Give Me All Your Hopeless Heart

Frank's P.O.V.

“Well go sit with your boyfriend, then-!” Mikey said sarcastically, and I rolled my eyes and dug my fingers into the tender skin just below his ribs once more before rolling off of the sofa.

“Fine, I will.” I stuck my tongue out, and moved over to Gerard, dropping down in his lap gently.
It’s not like I could sit next to him -he was in the single chair.
Which I was kind of really happy about.

I looked over to the younger Way again, and smiled broadly.
“Jealous, Mikey?” I giggled, and he then rolled his eyes, and let himself flop back on the sofa as Ray continues to ignore us while he was messing with some new music on his laptop.

I curled up in Gerard lap, and turned my head up to look at him with a smile.
“Hey, Gee..”

I looked into his doe eyes for a moment, before humming contently and settled against his chest.

Poor man looked like a bunny caught in headlights.
Probably didn’t help when I’d tried to kiss him- what the fuck was I thinking? I was surely going to ruin our friendship.

Why could I just leave it.
The only reason Gerard hadn’t pushed me away was because he was probably too startled and shocked to even realise what was going on; and now that he’d had time to think it through, he’d realised how fucking creepy I am, and decided it was better if we kept our distance.

But I wasn’t going to have that -no fucking way.
I was not letting Gerard slip away from me any more than he already had done.

We sat like that for a long time, just talking and joking around, until Gerard nudged my side a little harder than before -when I’d ignored him- and I squirmed around to look at him.
“What?” I pouted at him, looking at him with big eyes. “I don’t wanna move -you’re comfy.”

Gerard just shakes his head, mutters something about the bathroom and then practically shoved me off of his lap.
“Asshole.” I muttered, and huffed, moving over to the sofa again and curled up with Mikey.

It probably looked terrible to everyone else, but I just really liked being close with people.
Gerard being my favourite, but he obviously didn’t want me at the moment, so.
My other best friend will have to cuddle me instead.

I smiled when Mikey wrapped his arm around me, after jabbing me in the ribs as payback. I saw Gerard look back at us out of the corner of my eyes, but tried to pay no attention. It kind of really hurt, because I was beginning to feel pretty damn rejected by Gerard.
He didn’t even hold me like he normally would; and it wasn’t just because the guys were around, because that didn’t normally bother him.

In fact, that used to make him show off more.
Which then used to piss me off.

I heard Gerard sigh softly, and then his footsteps disappear, and I exhale slowly, relaxing against Mikey.

“What’s wrong, Frankie?” He asked, and I just shook my head. I didn’t feel like talking about it.
The whole ‘I think I’m in love with you’re brother -wait, no. Scratch that. I am in love with him’ thing probably wouldn’t have gone down well.

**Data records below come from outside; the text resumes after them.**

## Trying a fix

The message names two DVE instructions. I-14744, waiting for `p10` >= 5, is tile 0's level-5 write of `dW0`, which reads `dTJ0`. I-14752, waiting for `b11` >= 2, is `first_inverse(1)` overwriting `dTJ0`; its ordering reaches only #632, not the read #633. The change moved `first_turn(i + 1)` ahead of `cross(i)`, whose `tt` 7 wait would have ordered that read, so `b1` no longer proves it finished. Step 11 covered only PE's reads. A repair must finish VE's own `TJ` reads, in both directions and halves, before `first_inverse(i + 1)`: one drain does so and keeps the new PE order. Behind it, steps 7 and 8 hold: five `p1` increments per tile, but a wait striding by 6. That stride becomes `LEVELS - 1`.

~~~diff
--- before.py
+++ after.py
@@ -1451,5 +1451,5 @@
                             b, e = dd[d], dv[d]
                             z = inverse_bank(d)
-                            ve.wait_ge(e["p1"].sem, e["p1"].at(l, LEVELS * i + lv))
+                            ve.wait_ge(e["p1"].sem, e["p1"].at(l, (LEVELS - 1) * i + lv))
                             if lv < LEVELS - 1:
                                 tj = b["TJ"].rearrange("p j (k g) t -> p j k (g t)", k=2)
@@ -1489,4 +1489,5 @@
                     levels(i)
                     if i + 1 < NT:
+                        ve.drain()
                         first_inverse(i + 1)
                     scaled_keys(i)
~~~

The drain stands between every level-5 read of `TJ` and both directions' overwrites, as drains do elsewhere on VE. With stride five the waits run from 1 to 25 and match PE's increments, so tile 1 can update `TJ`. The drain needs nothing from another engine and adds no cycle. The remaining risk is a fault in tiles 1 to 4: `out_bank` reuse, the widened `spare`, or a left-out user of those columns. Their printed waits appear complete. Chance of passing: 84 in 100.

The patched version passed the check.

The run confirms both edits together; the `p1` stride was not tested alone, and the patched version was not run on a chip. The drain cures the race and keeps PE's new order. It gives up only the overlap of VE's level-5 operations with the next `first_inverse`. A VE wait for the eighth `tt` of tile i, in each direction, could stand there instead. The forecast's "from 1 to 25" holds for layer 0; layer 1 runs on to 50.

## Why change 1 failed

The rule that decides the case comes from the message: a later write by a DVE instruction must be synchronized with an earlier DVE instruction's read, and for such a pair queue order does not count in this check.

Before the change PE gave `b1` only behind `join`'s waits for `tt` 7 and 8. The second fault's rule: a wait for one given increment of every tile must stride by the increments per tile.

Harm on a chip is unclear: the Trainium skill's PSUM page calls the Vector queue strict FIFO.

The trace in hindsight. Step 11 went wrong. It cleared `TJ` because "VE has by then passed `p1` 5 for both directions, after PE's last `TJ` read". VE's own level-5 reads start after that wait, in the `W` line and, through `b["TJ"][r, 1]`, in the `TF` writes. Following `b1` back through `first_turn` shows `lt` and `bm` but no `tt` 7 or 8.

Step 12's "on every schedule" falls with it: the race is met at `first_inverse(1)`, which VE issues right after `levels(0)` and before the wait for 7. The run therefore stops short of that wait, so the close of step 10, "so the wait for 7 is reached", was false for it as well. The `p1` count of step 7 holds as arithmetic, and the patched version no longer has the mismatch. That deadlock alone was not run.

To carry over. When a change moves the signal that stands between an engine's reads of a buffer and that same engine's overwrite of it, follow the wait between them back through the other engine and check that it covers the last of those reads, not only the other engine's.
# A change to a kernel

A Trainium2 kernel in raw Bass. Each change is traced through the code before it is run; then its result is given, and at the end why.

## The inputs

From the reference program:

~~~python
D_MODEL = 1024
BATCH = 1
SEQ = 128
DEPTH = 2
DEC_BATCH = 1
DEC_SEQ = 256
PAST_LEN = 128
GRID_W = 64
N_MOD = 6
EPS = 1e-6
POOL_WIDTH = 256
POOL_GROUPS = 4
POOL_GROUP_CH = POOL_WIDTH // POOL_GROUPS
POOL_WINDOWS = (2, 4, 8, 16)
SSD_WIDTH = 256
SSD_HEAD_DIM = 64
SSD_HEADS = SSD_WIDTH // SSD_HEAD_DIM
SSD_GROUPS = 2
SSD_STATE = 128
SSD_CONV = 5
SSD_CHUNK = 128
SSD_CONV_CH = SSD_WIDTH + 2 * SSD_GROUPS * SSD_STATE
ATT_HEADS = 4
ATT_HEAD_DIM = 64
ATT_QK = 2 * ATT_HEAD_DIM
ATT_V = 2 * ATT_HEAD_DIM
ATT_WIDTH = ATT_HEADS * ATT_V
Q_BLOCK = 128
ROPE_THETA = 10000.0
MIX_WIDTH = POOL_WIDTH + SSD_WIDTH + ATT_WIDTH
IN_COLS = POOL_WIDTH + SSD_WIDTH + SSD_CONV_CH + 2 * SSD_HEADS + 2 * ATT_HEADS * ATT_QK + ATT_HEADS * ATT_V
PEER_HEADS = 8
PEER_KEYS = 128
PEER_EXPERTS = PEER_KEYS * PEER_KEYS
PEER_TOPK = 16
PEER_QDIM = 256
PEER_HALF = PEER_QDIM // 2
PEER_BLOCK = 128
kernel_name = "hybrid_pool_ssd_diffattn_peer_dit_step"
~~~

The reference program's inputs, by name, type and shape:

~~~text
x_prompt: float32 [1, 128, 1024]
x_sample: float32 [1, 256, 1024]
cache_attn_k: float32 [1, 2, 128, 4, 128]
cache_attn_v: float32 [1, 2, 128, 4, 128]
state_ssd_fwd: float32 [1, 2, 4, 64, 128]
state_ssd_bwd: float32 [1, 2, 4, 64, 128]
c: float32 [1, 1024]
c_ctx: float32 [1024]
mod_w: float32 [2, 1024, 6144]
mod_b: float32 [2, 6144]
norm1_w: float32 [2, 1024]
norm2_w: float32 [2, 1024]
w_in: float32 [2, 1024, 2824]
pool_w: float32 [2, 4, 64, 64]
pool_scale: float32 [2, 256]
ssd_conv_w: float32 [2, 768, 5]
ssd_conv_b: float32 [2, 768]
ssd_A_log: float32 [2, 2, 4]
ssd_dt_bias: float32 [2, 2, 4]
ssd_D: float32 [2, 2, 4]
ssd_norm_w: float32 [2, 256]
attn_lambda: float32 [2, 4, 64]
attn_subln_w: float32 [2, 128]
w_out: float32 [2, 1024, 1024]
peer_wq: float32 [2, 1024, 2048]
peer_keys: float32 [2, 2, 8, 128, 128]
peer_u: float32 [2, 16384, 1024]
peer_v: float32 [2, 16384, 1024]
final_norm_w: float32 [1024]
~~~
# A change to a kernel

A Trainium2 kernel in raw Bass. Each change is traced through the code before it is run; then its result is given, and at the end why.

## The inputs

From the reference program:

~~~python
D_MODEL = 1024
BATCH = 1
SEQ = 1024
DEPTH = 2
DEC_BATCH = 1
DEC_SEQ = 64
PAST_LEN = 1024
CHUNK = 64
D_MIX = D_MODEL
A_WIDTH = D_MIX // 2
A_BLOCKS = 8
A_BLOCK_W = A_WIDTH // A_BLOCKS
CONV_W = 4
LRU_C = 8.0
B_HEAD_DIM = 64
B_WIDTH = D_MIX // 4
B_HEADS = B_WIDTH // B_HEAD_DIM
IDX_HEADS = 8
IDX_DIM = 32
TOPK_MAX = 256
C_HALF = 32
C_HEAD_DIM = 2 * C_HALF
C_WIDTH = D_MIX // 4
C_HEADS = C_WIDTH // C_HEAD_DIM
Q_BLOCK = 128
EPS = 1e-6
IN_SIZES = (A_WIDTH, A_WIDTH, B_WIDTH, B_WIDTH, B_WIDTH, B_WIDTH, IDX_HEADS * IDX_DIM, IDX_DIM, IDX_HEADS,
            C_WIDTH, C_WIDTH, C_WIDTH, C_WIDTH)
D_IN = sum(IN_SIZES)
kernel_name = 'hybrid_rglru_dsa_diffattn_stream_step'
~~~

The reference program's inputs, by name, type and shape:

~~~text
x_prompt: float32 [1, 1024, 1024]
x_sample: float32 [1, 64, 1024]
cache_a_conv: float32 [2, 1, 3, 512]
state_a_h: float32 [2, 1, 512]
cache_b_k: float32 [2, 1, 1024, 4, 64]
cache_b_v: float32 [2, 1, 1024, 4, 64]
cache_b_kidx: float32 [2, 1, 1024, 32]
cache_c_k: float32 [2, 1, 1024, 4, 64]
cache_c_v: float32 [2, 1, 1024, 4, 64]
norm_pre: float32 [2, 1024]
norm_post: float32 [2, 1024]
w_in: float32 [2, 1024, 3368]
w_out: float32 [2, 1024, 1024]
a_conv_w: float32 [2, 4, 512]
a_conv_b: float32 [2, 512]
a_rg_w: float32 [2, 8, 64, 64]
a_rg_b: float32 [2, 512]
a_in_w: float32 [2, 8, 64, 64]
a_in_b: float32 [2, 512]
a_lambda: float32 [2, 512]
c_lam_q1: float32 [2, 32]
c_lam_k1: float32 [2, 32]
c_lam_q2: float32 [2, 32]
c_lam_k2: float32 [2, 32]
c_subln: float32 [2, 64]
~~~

It’s whiney and childish.

Tonight was our night off, and a few hours had passed from when Gerard had disappeared.
And now I was left all alone, on the sofa, staring up at the ceiling of the bus.

Ray and Mikey went out to some party thing, and I hadn’t seen Gerard since he pushed me off of his lap.
Maybe I should just go out, because Gerard obviously didn’t want me.
Maybe I should apologize.

That sounded like a better idea; I didn’t really feel like going out.

“Gerard..?” I called softly, and padded through the bus quietly.
“Gee, I’m sorry, okay? I didn’t-” What? I didn’t mean to? That would be a lie. That would be the biggest lie ever. “I didn’t mean to upset you.”
There. I didn’t mean to hurt Gerard.

“Just- don’t do this to me again. ..Please.” I stepped through to the bunk room, and just looked at Gerard for a long moment.

He was sitting on the floor, surrounded my odd pieces of paper; covered with both words and drawings.
“Gerard -please.”

I was very aware that I sounded pathetic. So very aware, that it was beginning to hurt.
I didn’t dare step any further into the small room; ruining one of those pieces of paper would just make everything ten times worse, and that would just be terrible.

The silence hung between us for a long time, and I managed to feel worse the whole way through.

“At least fucking reject me properly.” I mutter, and shook my head a little.
I watched Gerard for a few more moments, and then turned away and headed into the kitchen area, pulling out a bottle of beer and moved to drop down onto the sofa again.

Fine. Gerard couldn’t tell me he didn’t want me, so he’d just fucking ignore me.
That was fine.
Whatever.

I drank half the bottle before curling up on my side, face pressed into the back of the sofa, and let myself feel shitty until I fell asleep.
♠ ♠ ♠
Gah, I'm sorry it's so short! I kind of lost where I was going with it halfway through, and just.. I'll make the next one better, promise!